The Entitlement Offer is being made to all shareholders of the Company on the Record Date whose registered address is in Australia or New Zealand, or the Company has otherwise determined is eligible to participate ( Eligible Shareholders ). Full details of the Entitlement Offer will be set out in the Prospectus to be despatched to Eligible Shareholders on or about 18 November 2021, together with a personalised Entitlement and Acceptance Form.

The Prospectus is available on ASX’s website and the offer website at https://weebitnano2021nrri.thereachagency.com.

Under the terms of the options you currently hold, there is no entitlement to participate in the Entitlement Offer, unless you exercise your options and are entered onto the register as an Eligible Shareholder on or before the Record Date . Under the terms of your options you are entitled to receive notice of the record date set for the purposes of determining entitlements to any new issue of capital. The purpose of this letter is to give you that notice in order to permit you to participate in the Entitlement Offer, should you wish to do so.
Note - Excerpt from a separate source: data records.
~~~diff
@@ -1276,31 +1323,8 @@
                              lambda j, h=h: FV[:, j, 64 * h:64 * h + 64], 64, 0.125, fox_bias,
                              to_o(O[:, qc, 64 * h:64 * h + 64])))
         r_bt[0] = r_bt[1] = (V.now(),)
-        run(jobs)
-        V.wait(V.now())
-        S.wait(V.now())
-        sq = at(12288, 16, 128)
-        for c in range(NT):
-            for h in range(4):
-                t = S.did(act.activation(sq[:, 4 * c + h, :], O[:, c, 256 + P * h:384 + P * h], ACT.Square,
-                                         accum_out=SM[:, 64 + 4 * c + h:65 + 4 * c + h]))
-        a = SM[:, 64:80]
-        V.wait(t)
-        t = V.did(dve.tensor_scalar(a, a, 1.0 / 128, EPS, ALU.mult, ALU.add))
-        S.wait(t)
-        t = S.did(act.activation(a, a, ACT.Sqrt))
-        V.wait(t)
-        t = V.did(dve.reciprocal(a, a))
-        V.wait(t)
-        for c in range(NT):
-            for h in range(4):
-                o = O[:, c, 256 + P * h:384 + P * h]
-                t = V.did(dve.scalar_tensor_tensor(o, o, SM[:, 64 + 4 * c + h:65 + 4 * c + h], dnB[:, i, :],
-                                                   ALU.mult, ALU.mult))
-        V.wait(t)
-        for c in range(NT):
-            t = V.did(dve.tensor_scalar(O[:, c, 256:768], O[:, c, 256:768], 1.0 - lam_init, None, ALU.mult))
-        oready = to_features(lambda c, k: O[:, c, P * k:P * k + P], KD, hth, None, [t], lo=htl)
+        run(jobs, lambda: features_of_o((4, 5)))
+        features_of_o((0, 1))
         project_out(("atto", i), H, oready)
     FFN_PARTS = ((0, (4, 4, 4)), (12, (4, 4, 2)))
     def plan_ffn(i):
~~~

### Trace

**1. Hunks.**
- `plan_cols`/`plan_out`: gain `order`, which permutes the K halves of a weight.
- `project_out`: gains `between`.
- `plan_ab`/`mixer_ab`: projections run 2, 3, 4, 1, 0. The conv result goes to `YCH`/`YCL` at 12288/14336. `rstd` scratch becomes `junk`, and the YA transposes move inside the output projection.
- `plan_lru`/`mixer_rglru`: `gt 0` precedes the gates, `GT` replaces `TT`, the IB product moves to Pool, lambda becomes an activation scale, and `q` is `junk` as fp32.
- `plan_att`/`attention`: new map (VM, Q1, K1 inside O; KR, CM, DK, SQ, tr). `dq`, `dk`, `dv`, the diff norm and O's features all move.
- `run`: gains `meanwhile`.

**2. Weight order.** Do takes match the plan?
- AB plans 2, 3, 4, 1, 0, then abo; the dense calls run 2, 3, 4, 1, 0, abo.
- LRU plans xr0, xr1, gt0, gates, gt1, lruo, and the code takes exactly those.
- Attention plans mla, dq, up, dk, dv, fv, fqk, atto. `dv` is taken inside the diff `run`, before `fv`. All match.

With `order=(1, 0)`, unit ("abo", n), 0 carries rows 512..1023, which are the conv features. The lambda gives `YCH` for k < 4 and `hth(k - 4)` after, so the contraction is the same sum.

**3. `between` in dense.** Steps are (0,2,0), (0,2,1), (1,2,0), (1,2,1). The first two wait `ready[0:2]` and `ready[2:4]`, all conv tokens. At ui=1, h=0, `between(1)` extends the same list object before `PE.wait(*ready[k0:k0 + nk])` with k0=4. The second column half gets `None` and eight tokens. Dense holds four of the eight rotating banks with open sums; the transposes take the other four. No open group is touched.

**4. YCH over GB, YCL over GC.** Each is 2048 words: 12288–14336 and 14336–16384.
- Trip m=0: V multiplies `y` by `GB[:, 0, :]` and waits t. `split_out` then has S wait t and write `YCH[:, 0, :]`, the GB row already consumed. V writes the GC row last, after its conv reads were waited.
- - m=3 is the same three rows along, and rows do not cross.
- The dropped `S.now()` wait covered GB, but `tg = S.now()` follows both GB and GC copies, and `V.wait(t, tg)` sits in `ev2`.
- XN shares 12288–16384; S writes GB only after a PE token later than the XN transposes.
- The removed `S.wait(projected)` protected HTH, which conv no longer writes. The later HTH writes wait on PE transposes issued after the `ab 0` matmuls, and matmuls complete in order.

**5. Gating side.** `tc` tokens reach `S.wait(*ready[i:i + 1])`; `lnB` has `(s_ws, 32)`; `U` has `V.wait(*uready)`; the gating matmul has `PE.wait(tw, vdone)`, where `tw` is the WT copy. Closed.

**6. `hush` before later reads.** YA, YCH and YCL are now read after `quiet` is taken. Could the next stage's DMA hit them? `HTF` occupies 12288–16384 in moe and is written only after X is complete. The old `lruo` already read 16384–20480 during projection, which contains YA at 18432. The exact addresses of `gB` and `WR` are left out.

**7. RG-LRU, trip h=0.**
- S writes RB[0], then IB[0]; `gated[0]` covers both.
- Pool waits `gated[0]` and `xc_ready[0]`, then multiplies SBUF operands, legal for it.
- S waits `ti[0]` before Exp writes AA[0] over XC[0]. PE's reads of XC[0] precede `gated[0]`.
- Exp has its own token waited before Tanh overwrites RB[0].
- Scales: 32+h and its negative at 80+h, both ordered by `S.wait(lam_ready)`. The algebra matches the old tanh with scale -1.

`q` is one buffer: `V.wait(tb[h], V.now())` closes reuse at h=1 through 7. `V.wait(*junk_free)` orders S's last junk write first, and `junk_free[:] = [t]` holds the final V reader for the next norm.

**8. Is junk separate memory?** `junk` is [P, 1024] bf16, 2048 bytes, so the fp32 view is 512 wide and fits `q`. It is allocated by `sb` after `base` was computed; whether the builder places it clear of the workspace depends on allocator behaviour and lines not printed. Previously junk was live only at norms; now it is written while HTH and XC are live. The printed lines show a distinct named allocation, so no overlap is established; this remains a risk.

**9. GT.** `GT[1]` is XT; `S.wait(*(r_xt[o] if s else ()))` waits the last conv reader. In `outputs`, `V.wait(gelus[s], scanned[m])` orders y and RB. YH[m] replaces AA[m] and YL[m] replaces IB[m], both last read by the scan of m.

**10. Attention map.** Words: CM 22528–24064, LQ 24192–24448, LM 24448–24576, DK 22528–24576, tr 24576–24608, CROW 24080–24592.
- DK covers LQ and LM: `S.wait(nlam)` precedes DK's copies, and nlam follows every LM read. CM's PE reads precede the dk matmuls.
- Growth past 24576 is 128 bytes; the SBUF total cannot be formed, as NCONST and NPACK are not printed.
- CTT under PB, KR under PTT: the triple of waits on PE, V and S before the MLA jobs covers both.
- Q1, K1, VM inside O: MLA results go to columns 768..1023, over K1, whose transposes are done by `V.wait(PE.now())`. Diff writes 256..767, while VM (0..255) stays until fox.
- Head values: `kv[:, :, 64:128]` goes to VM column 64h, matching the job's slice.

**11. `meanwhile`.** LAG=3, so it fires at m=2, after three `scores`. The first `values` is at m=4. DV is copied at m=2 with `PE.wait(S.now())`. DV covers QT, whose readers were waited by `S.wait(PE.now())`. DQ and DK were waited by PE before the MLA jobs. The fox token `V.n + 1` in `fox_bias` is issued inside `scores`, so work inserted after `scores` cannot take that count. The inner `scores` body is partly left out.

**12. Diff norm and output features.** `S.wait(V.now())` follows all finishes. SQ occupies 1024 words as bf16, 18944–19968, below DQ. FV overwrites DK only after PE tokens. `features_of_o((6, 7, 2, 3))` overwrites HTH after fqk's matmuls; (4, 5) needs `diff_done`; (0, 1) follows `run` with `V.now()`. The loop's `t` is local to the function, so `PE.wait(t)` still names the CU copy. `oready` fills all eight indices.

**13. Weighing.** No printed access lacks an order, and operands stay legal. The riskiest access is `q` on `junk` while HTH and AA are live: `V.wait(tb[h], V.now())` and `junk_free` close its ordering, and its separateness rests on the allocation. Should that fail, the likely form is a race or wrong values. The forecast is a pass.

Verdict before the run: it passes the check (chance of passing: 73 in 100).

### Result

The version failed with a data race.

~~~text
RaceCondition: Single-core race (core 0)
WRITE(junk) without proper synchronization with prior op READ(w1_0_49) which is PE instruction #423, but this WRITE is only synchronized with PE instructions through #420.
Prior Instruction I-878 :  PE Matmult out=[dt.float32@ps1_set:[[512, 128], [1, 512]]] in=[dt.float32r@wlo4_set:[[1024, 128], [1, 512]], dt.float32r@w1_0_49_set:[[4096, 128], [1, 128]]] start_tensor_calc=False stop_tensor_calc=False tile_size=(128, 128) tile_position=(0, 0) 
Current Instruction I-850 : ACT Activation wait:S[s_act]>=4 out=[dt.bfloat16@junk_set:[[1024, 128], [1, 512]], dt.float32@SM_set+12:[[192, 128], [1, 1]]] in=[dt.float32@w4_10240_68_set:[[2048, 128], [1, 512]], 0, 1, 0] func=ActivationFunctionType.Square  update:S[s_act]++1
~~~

If you are not a shareholder and wish to participate in the Entitlement Offer, or if you are already a shareholder but also wish to participate in the Entitlement Offer in respect of your option holdings, it will be necessary for you to exercise all or part of your options, and the shares in respect of those options must have been issued to you before the Record Date. If you wish to do so, you should complete a Notice of Exercise of Options and lodge it with the Company, together with your payment for the number of options you wish to exercise. If the Notice of Exercise of Options together with payment in full for the relevant number of options being exercised is not received prior to 15 November 2021, you will not be able to participate in the Entitlement Offer in respect of the shares to be issued upon exercise of those options.
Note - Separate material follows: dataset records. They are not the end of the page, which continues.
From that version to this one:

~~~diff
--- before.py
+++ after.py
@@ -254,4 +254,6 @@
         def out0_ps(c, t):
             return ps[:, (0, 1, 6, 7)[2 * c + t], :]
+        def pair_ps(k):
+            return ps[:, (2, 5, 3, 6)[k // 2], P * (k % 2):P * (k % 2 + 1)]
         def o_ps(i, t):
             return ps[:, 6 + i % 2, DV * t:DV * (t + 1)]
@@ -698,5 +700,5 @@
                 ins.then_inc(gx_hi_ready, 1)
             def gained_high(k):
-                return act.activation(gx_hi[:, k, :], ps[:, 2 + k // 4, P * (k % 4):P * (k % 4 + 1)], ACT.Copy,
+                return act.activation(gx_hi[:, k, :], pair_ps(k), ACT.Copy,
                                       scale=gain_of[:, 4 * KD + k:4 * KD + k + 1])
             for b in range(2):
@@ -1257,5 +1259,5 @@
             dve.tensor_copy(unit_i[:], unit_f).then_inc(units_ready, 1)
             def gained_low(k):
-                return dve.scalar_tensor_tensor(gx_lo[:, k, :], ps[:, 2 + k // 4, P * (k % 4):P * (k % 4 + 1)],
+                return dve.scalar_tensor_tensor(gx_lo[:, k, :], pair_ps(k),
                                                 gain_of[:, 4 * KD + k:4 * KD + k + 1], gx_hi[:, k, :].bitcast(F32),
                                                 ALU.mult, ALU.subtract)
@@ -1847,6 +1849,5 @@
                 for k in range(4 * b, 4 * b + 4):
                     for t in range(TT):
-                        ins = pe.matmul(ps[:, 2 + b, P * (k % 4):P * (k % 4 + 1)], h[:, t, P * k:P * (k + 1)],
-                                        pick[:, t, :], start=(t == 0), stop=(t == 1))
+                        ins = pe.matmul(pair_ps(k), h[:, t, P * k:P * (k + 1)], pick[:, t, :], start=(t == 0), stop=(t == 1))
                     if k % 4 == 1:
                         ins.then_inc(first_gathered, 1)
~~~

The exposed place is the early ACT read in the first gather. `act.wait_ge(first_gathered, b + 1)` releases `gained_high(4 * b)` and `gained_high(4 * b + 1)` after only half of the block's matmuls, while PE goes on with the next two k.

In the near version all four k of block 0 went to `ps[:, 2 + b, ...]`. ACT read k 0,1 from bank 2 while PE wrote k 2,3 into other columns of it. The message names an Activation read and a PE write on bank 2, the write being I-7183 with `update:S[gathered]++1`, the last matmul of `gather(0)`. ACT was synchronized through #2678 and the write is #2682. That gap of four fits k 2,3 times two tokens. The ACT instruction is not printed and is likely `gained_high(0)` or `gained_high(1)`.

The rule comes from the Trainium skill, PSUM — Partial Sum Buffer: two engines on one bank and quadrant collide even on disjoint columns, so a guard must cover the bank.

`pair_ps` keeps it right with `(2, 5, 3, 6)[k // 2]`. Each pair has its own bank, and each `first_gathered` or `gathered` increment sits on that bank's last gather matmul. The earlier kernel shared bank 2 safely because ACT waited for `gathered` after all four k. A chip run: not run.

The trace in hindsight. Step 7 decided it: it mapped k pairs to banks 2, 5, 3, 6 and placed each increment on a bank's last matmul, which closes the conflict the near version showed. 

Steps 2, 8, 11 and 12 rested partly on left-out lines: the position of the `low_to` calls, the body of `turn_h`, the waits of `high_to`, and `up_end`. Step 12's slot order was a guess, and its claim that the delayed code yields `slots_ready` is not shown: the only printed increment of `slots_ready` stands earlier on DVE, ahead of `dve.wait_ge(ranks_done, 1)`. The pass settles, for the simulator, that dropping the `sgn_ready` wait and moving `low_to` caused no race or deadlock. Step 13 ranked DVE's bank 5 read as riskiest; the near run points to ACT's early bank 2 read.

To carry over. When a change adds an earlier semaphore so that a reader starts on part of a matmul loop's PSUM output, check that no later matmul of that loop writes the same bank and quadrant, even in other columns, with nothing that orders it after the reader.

If you do not wish to participate in the Entitlement Offer (in respect of your options), you do not need to take any action. This letter is only intended to inform you of your rights in relation to your options. This letter is not an offer or an invitation to acquire shares in the Company or to participate in the Entitlement Offer.

For further information on the Entitlement Offer, or how to deal with the Entitlement Offer, please contact the Company's Investor Relations provider (Market Eye) on 03 9591 8901 between 9.00am to 5.00pm (Sydney time) Monday to Friday.
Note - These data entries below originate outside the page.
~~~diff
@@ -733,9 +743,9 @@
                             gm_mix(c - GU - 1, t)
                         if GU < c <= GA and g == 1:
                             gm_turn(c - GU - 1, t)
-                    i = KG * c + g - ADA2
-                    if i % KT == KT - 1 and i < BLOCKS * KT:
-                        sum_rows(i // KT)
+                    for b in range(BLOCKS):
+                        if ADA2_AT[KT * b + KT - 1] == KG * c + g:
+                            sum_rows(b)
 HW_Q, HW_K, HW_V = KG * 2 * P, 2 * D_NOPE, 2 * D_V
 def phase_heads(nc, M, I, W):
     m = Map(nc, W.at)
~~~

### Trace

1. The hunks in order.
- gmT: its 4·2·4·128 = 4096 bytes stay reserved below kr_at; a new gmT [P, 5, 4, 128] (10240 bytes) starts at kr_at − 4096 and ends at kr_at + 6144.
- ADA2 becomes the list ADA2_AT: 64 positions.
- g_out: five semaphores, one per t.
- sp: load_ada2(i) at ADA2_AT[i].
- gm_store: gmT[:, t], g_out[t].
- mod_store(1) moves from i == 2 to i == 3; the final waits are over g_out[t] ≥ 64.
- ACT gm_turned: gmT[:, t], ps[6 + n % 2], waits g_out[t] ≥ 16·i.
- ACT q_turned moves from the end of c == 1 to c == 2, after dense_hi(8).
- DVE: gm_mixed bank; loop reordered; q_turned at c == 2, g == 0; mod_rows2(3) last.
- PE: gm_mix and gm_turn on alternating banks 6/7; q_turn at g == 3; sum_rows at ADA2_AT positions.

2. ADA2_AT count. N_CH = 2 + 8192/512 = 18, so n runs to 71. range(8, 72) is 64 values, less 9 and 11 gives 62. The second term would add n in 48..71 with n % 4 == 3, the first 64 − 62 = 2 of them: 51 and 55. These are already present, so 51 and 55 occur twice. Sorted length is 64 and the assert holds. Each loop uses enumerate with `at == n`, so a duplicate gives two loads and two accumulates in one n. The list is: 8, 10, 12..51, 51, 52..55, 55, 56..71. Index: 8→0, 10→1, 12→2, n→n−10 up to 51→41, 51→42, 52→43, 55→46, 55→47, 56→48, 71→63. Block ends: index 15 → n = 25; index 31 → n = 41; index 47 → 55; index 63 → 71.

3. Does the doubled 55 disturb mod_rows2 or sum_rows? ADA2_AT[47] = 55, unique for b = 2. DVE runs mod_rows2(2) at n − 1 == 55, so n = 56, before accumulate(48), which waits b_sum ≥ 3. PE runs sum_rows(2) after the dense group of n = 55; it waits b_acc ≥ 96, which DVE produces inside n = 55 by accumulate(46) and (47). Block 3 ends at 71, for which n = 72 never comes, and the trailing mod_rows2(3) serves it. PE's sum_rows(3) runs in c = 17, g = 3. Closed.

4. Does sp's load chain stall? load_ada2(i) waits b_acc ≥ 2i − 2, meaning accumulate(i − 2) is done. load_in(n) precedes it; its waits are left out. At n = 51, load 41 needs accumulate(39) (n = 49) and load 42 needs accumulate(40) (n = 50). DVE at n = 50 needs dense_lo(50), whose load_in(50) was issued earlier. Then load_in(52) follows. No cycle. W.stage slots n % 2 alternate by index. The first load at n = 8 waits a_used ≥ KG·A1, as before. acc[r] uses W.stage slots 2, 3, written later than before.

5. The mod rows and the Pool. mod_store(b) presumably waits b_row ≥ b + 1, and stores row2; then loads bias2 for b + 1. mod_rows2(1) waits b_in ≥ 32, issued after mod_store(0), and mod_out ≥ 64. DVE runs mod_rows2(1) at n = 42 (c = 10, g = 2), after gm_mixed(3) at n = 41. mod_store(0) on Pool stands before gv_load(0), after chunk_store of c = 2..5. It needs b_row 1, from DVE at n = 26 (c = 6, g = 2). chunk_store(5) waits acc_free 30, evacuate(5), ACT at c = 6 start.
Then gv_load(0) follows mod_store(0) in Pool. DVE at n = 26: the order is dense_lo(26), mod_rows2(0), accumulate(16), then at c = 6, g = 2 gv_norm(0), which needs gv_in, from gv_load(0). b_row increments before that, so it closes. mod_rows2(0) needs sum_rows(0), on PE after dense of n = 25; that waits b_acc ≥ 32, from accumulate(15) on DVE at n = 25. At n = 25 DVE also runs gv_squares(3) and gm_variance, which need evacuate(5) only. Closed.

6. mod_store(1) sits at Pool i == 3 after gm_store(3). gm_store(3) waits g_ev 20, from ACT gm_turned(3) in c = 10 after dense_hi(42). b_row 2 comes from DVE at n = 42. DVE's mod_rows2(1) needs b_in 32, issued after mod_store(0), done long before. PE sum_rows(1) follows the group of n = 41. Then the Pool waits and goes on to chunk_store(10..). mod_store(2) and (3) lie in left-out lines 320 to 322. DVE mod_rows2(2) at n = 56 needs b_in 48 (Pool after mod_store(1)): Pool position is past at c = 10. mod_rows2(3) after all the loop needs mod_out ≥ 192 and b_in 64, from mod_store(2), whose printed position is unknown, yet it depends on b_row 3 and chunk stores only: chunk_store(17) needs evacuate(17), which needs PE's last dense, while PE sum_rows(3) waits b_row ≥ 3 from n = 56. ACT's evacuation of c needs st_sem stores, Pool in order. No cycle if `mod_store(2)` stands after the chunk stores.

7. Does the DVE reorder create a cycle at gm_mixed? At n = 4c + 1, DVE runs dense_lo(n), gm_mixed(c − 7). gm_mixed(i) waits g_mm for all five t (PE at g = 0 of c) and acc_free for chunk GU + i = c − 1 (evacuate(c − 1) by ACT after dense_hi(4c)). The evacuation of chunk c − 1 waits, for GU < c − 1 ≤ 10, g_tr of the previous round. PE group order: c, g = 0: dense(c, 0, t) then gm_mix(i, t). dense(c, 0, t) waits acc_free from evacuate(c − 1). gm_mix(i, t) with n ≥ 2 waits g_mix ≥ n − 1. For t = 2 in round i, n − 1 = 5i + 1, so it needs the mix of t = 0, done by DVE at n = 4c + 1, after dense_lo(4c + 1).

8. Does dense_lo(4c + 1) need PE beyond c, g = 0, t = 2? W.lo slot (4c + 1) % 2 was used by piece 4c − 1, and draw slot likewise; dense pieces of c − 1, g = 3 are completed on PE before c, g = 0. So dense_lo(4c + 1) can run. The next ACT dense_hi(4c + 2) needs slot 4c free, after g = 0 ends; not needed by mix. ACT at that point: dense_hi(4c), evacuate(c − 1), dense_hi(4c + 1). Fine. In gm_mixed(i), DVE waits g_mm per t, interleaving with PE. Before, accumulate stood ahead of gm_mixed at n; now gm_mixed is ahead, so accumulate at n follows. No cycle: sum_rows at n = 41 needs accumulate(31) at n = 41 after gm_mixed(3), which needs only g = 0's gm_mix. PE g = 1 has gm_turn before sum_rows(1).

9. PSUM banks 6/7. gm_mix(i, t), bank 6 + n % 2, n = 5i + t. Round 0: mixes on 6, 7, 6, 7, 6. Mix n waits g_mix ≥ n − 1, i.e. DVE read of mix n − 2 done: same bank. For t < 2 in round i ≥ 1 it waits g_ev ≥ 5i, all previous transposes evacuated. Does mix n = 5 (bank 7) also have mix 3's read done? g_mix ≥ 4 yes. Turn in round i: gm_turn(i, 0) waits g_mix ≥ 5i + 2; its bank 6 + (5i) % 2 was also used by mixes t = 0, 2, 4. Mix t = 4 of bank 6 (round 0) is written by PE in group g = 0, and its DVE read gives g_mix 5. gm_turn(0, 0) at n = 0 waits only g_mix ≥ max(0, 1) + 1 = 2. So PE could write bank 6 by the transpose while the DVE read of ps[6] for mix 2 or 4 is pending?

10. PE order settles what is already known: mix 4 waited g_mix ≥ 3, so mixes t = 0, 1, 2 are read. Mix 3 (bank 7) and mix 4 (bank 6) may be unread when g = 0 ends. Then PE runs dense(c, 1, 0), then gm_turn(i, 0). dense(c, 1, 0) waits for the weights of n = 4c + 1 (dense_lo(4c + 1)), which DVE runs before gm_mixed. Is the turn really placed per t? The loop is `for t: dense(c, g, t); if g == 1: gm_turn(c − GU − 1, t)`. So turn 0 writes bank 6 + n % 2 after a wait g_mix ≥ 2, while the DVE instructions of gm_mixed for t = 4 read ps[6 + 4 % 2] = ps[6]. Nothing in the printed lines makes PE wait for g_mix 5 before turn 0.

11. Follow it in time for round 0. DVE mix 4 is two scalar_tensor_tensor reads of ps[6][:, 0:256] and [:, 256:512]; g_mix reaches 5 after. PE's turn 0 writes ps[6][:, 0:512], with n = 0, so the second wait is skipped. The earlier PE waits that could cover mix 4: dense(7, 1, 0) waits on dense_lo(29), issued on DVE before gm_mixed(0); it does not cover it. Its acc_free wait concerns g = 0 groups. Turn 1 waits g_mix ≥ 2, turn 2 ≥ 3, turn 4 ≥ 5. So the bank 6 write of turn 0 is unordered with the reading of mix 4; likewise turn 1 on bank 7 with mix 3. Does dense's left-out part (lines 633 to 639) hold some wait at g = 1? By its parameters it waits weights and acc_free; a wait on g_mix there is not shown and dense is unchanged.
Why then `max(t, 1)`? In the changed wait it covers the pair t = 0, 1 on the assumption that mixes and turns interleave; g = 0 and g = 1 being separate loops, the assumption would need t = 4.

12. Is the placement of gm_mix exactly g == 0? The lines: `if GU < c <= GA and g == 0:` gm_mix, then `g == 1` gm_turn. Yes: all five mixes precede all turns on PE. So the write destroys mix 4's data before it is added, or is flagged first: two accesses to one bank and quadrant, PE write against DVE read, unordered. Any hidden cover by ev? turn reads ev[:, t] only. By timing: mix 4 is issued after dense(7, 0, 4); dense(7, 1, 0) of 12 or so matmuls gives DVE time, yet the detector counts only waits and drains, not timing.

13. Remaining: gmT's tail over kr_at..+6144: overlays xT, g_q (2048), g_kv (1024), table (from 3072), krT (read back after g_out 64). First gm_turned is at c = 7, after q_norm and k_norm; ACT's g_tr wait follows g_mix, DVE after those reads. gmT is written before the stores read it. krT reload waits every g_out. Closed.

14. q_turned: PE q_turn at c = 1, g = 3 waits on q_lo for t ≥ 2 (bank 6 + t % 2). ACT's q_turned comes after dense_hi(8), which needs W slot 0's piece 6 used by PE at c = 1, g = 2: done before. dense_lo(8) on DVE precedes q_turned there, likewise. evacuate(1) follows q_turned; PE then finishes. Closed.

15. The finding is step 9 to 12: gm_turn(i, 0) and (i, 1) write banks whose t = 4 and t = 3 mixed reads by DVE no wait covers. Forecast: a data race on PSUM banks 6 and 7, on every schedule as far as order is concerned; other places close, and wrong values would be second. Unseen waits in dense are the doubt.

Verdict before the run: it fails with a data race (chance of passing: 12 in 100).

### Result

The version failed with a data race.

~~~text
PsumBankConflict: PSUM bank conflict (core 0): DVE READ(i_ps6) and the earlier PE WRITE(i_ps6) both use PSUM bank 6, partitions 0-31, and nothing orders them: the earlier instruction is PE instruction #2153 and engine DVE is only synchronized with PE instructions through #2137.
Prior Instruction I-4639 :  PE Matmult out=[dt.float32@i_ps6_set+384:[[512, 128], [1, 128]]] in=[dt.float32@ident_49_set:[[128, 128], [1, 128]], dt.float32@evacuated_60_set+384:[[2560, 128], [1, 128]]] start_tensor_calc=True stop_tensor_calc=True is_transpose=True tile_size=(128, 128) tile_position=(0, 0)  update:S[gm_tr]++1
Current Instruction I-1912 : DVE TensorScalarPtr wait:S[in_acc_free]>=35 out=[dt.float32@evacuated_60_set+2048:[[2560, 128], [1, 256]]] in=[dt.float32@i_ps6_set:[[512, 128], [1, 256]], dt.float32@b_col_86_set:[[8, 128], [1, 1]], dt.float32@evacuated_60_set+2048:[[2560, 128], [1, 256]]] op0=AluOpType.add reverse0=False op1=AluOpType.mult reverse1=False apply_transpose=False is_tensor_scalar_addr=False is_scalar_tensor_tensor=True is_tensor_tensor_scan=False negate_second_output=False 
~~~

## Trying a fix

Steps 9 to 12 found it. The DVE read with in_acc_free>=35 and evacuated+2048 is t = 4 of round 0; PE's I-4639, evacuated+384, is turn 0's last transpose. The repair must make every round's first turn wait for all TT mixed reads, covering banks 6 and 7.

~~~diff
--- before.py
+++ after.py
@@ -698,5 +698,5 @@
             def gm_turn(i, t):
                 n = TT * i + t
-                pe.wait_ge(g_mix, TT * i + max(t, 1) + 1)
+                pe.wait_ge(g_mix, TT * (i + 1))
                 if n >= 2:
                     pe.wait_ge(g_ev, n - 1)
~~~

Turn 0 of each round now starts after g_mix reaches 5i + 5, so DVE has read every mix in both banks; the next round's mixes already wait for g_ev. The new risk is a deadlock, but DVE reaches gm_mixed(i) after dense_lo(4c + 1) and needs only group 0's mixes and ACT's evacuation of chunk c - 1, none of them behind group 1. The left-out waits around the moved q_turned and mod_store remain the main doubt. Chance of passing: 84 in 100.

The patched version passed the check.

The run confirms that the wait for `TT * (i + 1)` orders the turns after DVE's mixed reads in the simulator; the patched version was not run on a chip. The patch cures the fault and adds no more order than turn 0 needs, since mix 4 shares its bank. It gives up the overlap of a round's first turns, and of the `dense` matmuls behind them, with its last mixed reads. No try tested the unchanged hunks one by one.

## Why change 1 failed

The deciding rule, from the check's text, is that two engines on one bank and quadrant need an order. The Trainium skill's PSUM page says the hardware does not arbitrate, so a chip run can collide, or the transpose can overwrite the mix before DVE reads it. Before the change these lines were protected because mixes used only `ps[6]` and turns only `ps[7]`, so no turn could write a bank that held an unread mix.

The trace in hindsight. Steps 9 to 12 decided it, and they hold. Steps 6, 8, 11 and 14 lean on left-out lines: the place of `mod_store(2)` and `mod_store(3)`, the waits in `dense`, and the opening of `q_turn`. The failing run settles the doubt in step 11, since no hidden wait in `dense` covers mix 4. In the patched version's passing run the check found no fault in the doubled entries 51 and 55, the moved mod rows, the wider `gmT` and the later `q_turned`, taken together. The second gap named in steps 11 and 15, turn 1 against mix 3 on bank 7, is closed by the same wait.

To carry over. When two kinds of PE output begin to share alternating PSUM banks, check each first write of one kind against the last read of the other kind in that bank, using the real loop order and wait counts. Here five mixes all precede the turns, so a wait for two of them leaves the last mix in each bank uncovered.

Yours sincerely David Perlmutter Chairman

Important Notice

This letter is not a prospectus or offering document under Australian law or under any other law. No action has been or will be taken to register, qualify or otherwise permit a public offering of the New Shares in any jurisdiction outside Australia and New Zealand. This letter is for information purposes only and does not constitute or form part of an offer, invitation, solicitation, advice or recommendation with respect to the issue, purchase or sale of any New Shares in the Company.

This notice does not constitute an offer to sell, or the solicitation of an offer to buy, any securities in the United States. The New Shares have not been, and will not be, registered under the U.S. Securities Act of 1933 (the Securities Act ) or the securities laws of any state or other jurisdiction of the United States. Accordingly, the New Shares may not be offered or sold in the United States unless they are registered under the Securities Act or unless they are offered or sold pursuant to an exemption from, or in a transaction not subject to, the registration requirements of the Securities Act and any applicable U.S. state securities laws. The New Shares to be offered and sold in the Capital Raising may only be offered and sold outside the United States in “offshore transactions” (as defined in Regulation S under the Securities Act) in reliance on Regulation S under the Securities Act.

The provision of this document is not, and should not be considered as, financial product advice. The information in this document is general information only, and does not take into account your individual objectives, taxation position, financial situation or needs. If you are unsure of your position, please contact your accountant, tax advisor, stockbroker or other professional advisor.